THE PROBLEM
After finding the line containing "follow the new" below, please output that line and each following one through the line containing "(bank 2), and", exactly as written.

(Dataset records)
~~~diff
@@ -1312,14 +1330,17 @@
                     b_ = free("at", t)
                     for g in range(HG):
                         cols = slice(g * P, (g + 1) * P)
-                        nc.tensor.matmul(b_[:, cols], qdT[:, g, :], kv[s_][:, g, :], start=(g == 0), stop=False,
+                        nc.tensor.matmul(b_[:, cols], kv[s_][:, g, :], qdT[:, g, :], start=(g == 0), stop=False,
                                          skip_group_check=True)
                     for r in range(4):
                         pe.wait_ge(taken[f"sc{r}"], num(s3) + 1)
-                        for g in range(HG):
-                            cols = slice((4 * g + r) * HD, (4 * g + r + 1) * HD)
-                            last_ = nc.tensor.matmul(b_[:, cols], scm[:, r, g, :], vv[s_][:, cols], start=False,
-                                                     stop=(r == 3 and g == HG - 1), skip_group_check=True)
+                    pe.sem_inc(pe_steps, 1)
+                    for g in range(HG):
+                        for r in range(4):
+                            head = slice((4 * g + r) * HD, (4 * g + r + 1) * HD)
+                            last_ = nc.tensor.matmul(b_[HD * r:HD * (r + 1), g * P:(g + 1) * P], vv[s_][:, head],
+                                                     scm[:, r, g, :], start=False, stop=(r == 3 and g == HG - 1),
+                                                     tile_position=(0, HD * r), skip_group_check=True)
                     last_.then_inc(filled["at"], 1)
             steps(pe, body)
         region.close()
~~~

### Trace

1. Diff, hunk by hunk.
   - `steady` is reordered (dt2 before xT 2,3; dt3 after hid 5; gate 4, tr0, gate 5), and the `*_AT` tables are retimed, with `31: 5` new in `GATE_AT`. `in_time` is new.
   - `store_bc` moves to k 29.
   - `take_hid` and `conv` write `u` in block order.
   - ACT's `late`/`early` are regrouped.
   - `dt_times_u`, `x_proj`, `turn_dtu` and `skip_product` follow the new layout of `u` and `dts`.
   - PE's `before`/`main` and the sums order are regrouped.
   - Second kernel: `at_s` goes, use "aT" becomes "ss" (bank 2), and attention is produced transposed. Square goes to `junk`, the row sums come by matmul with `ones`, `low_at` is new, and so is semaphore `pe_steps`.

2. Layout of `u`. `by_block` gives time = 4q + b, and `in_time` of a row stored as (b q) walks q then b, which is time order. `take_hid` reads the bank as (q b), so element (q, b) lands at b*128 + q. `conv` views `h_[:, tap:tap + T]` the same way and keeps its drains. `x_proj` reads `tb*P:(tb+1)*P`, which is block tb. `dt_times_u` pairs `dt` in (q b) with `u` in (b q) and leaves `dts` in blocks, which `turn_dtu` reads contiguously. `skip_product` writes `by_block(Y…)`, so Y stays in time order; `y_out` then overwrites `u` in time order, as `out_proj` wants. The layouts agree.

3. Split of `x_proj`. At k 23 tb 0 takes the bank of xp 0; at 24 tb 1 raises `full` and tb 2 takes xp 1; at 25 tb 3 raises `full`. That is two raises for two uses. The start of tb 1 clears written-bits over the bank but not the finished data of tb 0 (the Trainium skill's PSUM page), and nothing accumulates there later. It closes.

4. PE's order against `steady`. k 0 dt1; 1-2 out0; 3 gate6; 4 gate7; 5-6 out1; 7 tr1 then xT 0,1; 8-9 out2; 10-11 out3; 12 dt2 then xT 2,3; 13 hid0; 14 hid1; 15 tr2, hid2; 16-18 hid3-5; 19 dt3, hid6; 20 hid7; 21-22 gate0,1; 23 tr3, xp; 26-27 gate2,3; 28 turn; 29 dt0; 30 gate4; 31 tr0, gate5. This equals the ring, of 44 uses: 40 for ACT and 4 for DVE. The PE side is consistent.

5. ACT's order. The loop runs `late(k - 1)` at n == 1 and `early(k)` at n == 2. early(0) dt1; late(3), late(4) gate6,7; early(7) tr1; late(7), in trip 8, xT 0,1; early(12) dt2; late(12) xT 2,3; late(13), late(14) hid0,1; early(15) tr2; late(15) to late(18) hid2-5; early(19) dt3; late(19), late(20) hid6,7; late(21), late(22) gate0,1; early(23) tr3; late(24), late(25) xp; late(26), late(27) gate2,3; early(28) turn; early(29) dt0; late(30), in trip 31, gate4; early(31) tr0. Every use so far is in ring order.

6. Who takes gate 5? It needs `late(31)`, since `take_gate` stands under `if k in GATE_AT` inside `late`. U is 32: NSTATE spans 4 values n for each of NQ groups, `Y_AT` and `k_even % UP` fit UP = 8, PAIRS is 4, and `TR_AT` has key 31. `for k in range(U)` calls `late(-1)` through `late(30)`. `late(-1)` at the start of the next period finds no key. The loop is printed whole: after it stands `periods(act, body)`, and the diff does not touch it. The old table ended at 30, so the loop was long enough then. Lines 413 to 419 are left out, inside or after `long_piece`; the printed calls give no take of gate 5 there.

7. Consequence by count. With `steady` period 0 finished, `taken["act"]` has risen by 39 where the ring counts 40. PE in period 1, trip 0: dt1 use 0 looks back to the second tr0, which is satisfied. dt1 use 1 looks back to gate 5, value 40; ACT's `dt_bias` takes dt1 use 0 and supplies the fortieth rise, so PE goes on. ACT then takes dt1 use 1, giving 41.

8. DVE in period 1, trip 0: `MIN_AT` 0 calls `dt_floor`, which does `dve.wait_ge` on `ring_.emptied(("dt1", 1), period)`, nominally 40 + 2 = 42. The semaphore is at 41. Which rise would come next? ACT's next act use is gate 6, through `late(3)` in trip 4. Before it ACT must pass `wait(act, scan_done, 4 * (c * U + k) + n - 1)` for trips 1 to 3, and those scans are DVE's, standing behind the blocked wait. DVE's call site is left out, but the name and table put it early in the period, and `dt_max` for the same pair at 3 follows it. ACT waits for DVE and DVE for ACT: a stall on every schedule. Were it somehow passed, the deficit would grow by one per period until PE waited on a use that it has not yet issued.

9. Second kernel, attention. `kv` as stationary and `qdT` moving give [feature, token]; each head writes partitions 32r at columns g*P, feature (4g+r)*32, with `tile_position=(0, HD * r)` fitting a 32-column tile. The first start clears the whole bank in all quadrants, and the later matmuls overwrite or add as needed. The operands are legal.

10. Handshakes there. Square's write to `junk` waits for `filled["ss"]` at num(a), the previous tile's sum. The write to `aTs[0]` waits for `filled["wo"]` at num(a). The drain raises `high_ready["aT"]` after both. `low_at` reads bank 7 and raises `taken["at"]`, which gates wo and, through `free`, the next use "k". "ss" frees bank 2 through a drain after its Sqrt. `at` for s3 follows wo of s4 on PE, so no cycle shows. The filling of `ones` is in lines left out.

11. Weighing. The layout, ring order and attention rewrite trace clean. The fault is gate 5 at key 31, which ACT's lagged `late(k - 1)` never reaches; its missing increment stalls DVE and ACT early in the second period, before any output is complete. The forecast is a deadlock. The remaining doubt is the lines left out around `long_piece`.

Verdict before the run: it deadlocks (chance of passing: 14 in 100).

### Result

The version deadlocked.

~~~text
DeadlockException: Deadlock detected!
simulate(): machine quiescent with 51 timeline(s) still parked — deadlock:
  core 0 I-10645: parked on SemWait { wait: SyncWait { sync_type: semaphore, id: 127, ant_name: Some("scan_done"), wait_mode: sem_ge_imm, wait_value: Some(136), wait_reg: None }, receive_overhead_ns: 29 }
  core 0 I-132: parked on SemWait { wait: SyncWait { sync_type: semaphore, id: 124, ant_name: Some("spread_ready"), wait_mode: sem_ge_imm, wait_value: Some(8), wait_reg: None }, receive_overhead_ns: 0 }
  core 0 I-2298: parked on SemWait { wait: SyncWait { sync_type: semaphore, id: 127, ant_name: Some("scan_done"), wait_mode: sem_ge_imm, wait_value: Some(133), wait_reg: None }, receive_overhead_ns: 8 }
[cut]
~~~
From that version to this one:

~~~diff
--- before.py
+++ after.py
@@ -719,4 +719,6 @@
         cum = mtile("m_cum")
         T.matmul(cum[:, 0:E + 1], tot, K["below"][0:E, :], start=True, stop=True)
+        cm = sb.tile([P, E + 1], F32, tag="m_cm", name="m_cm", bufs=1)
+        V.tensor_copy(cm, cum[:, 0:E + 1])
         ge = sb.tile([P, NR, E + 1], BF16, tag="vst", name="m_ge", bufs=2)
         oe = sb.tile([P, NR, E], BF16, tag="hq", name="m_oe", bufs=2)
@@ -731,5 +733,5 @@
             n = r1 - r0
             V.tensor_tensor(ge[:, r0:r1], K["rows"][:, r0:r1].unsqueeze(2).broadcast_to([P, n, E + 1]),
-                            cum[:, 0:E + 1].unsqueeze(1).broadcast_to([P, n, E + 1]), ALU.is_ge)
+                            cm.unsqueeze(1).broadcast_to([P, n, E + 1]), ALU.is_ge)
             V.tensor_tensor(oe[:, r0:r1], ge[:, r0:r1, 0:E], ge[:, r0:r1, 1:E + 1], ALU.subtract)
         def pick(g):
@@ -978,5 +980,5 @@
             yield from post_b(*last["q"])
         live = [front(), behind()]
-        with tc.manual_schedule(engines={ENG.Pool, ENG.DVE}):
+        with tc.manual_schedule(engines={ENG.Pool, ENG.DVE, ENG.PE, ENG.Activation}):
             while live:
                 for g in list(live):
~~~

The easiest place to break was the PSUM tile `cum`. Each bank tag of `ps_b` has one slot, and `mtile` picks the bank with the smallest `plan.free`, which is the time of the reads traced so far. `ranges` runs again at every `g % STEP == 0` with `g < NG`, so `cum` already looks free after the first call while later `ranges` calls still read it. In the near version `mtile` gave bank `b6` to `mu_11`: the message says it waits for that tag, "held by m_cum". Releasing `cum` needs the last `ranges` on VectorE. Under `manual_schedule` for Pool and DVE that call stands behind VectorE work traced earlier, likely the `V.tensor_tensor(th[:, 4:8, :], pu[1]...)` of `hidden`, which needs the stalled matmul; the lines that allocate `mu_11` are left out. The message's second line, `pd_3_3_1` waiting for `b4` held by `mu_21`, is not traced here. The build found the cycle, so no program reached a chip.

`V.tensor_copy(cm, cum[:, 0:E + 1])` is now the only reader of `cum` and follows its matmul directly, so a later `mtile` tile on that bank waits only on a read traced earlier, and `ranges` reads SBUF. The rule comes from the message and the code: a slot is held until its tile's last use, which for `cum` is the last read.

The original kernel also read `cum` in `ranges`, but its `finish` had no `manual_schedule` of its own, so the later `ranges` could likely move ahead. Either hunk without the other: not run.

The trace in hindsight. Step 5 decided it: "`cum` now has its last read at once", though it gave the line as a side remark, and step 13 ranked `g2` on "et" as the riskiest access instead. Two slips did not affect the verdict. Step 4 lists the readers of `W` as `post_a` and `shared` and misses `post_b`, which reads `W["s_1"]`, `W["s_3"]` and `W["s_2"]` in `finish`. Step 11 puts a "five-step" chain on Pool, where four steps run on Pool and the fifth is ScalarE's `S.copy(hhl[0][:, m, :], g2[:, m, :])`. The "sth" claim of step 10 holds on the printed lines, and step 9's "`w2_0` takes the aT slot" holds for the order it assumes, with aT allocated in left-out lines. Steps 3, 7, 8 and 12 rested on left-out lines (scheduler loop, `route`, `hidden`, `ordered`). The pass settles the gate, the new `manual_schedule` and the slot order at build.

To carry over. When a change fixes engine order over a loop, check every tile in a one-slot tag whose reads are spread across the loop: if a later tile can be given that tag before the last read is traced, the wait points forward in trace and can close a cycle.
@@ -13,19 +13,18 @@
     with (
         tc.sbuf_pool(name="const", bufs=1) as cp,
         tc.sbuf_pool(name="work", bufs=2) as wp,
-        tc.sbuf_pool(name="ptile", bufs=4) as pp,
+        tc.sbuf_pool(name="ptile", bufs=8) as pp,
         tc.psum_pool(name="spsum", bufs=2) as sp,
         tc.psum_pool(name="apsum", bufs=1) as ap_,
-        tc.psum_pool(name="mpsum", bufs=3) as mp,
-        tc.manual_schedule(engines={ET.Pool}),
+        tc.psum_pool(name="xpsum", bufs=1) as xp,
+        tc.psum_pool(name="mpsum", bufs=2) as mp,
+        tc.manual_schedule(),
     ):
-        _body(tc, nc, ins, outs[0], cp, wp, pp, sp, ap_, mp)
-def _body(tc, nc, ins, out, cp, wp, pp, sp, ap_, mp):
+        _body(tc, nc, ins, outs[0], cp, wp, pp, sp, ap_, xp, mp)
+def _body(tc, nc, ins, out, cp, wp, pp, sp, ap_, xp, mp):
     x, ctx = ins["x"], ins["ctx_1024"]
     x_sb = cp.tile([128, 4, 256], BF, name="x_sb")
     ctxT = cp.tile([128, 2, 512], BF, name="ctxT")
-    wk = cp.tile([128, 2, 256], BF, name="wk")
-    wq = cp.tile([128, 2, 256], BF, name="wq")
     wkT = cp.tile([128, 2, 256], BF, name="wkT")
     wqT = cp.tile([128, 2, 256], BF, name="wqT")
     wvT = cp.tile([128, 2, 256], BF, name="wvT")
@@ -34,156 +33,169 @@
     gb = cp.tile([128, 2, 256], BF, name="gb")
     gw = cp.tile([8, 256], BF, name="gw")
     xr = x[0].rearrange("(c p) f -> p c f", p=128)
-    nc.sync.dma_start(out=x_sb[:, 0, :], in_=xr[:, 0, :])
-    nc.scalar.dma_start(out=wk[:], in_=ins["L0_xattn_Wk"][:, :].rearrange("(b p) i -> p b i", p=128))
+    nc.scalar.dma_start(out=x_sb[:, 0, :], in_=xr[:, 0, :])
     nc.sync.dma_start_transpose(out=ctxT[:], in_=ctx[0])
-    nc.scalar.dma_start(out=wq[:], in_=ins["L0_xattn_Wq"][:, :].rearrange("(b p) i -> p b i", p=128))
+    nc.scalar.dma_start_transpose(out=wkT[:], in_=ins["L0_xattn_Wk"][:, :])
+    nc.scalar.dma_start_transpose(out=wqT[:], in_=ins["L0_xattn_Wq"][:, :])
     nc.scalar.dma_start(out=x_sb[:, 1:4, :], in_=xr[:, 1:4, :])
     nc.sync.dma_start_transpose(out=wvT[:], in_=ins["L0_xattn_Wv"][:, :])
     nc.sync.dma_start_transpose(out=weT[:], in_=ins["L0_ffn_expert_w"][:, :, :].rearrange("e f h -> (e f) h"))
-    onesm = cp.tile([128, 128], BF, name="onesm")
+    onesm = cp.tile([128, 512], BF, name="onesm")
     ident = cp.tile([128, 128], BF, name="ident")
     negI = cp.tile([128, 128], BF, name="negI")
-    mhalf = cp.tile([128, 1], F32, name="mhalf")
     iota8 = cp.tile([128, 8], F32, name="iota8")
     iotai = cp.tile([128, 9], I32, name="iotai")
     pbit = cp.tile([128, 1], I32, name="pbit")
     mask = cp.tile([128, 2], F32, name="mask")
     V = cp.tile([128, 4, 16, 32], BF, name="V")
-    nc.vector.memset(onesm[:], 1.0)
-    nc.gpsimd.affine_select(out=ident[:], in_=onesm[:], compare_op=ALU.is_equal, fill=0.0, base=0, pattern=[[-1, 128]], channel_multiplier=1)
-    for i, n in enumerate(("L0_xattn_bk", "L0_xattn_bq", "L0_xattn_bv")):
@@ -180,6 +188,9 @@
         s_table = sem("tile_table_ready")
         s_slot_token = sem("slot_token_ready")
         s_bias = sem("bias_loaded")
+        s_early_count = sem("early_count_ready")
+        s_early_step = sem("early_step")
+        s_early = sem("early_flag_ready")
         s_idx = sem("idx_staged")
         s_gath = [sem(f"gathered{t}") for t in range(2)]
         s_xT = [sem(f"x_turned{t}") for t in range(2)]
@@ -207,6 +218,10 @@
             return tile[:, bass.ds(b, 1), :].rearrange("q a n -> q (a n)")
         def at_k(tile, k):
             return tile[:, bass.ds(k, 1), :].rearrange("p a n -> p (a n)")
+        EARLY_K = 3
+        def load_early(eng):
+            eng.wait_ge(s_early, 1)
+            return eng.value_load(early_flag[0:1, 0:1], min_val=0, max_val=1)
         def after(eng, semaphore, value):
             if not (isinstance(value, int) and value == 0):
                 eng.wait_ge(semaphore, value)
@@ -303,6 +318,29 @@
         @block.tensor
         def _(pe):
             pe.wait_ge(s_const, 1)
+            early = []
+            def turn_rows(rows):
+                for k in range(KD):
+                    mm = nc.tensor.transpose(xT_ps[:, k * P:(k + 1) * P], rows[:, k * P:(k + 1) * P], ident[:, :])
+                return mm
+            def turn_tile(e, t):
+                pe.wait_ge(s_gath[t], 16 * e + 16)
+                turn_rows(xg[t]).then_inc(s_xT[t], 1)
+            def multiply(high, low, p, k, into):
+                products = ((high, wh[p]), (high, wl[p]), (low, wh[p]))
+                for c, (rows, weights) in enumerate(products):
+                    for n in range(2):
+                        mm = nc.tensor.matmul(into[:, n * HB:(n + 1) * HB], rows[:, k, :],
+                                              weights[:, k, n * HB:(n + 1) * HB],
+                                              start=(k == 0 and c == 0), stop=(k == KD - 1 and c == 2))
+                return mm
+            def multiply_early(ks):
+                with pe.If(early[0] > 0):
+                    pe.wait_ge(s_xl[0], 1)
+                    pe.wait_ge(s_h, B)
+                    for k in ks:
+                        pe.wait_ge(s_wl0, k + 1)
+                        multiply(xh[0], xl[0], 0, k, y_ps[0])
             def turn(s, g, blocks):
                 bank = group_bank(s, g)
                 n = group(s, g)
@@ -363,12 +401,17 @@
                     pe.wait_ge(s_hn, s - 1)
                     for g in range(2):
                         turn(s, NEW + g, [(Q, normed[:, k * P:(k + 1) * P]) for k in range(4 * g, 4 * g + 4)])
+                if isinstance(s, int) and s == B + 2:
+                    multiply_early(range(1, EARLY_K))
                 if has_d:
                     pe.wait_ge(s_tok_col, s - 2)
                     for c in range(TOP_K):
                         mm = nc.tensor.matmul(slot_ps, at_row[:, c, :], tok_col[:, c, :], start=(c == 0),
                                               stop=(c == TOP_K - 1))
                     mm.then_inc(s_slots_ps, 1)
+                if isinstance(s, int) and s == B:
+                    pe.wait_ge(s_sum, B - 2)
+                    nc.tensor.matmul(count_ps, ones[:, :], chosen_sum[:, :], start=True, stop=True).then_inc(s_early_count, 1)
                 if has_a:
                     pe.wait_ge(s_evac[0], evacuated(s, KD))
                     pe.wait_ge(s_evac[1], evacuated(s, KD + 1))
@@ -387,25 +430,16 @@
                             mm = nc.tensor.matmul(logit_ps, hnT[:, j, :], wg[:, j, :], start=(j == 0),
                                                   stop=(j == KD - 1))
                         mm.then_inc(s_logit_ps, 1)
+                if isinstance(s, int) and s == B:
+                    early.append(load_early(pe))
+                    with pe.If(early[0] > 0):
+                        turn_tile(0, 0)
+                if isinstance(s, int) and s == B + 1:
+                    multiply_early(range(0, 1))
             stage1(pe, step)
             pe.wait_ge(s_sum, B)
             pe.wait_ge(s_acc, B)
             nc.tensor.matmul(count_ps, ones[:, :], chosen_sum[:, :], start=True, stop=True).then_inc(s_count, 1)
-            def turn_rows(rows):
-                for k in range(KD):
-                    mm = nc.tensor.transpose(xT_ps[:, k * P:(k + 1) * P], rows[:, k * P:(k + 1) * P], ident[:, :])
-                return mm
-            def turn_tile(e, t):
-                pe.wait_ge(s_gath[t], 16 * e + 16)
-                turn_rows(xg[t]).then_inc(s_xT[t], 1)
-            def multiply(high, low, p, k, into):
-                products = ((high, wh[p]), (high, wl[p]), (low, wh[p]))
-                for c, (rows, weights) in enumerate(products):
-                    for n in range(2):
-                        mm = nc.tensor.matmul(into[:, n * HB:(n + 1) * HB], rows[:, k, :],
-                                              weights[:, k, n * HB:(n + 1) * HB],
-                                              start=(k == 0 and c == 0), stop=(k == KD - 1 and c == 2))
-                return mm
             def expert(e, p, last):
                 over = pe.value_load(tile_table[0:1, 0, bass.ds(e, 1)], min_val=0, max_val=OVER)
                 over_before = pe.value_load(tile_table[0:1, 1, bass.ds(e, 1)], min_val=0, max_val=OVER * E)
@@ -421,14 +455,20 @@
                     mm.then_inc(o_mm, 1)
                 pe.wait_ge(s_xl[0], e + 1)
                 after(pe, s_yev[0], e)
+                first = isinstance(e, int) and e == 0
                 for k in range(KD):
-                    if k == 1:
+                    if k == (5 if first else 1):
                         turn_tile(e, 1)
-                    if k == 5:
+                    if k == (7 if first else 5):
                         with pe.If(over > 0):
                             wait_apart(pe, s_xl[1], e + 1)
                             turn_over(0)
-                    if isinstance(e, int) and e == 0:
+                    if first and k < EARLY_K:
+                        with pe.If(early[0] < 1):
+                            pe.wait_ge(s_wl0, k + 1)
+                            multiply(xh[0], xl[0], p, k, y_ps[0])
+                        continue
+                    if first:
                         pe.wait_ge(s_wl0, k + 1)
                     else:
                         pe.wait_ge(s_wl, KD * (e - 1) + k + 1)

SOLVED EXERCISE
   - `dt_times_u`, `x_proj`, `turn_dtu` and `skip_product` follow the new layout of `u` and `dts`.
   - PE's `before`/`main` and the sums order are regrouped.
   - Second kernel: `at_s` goes, use "aT" becomes "ss" (bank 2), and attention is produced transposed. Square goes to `junk`, the row sums come by matmul with `ones`, `low_at` is new, and so is semaphore `pe_steps`.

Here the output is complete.